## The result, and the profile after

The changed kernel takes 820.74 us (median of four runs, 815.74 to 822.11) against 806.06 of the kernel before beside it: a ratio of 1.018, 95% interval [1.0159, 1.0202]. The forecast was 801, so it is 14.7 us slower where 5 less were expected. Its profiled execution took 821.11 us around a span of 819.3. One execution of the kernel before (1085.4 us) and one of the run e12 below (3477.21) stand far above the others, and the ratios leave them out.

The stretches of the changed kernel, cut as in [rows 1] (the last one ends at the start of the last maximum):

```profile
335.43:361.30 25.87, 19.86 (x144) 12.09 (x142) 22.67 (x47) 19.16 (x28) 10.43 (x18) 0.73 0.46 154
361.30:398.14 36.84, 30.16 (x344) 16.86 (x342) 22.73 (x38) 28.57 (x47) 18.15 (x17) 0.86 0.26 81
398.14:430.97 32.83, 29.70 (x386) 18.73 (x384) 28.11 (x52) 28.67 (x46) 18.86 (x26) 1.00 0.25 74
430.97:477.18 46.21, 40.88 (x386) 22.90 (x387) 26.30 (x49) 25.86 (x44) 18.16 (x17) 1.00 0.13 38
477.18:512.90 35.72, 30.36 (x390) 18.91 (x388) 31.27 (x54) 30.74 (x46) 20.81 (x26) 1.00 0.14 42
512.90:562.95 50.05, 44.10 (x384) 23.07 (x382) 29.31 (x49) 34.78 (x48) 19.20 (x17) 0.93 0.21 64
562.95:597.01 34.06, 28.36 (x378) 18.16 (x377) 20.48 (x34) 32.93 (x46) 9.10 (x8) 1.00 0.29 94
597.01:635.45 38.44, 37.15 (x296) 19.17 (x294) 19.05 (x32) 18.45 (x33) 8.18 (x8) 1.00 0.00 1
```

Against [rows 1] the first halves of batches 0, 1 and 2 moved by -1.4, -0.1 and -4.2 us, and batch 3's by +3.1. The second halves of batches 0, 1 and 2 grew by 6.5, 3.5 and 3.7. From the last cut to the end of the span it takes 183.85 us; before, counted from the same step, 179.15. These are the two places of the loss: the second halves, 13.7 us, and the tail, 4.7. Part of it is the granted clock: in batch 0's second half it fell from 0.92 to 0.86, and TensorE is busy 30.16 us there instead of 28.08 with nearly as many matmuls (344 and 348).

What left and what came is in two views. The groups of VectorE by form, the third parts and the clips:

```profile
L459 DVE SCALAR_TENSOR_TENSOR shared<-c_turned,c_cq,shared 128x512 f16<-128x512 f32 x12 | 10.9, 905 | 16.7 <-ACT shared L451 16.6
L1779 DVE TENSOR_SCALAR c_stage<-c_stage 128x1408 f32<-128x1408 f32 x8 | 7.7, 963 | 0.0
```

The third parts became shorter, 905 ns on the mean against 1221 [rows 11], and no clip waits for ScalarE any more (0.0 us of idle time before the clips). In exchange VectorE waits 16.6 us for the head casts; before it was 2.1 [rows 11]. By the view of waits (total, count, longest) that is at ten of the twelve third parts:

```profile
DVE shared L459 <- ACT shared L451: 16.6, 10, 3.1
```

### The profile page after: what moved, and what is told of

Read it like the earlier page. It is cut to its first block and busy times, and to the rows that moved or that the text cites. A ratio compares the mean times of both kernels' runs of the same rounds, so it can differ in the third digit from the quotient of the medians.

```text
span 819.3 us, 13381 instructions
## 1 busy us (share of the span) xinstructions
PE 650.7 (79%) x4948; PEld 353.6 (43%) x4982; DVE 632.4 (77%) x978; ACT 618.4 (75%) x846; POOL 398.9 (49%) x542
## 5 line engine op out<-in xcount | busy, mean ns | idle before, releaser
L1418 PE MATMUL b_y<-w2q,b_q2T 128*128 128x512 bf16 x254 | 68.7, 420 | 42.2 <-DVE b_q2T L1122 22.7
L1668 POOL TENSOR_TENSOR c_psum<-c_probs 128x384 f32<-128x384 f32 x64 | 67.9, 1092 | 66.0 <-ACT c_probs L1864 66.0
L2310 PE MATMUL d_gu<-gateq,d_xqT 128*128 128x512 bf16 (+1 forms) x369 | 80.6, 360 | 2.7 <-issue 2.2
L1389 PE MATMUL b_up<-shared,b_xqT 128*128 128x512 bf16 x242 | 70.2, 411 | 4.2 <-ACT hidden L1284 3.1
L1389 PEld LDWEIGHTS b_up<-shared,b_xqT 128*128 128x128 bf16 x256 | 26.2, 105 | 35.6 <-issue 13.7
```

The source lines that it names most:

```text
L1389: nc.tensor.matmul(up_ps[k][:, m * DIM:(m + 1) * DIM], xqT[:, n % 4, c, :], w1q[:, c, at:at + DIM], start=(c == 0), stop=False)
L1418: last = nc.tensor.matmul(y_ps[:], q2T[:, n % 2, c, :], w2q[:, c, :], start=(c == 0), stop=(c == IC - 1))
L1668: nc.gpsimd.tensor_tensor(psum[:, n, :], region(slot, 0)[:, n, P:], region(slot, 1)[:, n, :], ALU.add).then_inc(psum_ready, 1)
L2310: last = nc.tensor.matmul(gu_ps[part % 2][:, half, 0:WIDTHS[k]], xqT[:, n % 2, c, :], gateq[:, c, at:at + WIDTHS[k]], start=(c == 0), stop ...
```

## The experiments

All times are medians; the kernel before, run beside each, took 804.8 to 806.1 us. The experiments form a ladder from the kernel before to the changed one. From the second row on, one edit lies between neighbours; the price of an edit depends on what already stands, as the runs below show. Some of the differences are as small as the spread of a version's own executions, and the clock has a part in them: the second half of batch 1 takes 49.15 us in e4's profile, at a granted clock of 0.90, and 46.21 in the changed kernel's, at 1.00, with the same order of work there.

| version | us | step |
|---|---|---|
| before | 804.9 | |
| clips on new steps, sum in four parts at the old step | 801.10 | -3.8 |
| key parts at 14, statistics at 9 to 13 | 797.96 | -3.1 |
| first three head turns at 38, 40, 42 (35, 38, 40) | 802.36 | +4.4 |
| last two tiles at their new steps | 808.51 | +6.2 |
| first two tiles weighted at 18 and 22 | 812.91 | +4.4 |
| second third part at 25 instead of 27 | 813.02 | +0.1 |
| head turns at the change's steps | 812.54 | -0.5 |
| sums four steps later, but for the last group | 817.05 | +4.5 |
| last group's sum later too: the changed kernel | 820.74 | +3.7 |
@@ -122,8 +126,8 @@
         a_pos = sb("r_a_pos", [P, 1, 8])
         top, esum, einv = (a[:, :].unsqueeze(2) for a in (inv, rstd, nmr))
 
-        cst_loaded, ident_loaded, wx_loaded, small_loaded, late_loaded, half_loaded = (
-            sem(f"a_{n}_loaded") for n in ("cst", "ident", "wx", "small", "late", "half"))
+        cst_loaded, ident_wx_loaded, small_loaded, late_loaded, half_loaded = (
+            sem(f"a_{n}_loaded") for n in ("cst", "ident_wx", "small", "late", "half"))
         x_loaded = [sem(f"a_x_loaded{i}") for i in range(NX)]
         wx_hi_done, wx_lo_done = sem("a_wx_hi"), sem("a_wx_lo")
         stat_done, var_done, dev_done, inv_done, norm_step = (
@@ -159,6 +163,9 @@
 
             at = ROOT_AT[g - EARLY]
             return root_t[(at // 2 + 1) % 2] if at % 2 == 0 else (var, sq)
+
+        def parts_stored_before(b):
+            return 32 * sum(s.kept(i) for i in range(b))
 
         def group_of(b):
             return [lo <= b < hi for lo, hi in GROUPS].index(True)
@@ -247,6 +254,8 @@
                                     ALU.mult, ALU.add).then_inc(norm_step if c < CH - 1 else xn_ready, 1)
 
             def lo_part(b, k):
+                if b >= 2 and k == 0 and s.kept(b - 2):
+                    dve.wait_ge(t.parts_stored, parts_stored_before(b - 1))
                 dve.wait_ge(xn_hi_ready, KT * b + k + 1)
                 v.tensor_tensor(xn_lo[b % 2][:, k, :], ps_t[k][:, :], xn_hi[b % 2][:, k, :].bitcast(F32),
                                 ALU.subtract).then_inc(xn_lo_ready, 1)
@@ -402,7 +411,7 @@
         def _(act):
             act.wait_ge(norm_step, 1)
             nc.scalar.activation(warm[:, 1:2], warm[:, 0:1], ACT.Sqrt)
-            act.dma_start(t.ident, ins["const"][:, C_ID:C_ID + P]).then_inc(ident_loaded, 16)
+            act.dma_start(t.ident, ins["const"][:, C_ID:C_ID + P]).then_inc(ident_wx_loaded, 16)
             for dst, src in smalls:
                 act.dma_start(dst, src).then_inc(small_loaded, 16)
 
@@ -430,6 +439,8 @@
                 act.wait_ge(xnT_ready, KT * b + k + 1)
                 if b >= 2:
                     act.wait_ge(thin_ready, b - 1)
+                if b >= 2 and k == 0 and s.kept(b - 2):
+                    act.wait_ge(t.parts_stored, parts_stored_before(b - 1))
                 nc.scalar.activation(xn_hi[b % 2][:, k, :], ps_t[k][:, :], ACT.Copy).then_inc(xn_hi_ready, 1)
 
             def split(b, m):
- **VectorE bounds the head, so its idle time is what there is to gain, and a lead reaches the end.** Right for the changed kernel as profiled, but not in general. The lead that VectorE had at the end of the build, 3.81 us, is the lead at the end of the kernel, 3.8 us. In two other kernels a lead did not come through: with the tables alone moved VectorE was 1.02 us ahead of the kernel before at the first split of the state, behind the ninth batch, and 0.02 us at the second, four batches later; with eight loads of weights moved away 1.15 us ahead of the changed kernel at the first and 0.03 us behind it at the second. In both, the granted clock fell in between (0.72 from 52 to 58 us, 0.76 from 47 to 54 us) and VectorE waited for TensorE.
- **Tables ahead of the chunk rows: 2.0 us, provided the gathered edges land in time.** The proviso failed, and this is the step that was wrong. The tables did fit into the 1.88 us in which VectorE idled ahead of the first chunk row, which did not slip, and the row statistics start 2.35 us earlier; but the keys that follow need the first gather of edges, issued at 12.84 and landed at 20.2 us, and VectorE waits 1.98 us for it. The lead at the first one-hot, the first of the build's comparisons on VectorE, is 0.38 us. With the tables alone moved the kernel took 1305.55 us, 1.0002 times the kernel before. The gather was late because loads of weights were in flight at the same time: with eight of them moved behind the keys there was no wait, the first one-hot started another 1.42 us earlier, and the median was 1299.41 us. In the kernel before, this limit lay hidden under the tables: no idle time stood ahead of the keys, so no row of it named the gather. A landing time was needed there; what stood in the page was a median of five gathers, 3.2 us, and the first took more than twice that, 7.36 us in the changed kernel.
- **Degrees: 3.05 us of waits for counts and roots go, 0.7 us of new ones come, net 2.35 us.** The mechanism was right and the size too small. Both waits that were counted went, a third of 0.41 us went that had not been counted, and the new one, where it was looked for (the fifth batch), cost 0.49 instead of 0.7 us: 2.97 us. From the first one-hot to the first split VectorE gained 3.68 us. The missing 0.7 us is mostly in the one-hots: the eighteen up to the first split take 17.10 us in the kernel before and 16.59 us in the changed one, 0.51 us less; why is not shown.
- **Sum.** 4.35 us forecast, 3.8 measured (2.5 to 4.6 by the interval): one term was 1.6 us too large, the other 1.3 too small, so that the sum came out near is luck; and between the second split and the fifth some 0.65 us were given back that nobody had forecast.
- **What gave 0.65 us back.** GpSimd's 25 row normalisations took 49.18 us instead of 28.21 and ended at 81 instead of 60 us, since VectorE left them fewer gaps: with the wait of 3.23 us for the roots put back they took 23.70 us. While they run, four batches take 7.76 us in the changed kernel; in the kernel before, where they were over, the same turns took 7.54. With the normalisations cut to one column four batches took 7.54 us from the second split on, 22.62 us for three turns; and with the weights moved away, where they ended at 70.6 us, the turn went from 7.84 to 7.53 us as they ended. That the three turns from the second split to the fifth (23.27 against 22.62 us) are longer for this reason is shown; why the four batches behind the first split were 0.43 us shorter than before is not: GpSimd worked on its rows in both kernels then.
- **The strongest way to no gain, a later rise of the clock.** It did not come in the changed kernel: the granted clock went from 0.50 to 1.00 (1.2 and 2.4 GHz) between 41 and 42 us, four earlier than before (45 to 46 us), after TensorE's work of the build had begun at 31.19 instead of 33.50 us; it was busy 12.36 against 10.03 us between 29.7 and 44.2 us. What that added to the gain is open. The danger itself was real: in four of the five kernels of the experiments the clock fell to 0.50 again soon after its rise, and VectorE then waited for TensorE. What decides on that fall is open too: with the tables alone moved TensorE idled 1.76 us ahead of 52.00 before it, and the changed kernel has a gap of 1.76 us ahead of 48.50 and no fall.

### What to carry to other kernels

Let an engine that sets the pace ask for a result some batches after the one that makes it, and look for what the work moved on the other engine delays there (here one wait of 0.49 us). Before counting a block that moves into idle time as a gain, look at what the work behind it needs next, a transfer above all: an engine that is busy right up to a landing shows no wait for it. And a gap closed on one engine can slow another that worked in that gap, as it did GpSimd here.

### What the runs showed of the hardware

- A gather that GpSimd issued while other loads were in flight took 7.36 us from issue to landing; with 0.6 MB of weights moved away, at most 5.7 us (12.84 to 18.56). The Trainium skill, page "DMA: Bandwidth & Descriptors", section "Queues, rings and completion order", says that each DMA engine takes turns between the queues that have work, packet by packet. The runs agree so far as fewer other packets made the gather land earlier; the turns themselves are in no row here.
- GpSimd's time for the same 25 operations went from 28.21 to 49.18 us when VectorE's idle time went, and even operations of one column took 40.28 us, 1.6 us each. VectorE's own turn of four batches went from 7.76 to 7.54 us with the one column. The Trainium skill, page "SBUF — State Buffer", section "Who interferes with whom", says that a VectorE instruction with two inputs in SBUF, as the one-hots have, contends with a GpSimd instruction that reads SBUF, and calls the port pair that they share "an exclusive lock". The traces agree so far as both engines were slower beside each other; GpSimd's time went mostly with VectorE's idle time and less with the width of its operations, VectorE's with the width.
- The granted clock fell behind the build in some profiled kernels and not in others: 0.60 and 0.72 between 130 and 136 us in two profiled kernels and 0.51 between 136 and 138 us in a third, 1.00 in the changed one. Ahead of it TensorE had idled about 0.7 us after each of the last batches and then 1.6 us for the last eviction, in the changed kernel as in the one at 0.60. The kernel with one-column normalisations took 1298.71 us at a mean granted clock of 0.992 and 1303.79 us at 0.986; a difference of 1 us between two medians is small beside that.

## AIM OF THE TASK:
The answer must be every line of the data that contains the word "gateq".

## FINAL ANSWER:
L2310 PE MATMUL d_gu<-gateq,d_xqT 128*128 128x512 bf16 (+1 forms) x369 | 80.6, 360 | 2.7 <-issue 2.2
L2310: last = nc.tensor.matmul(gu_ps[part % 2][:, half, 0:WIDTHS[k]], xqT[:, n % 2, c, :], gateq[:, c, at:at + WIDTHS[k]], start=(c == 0), stop ...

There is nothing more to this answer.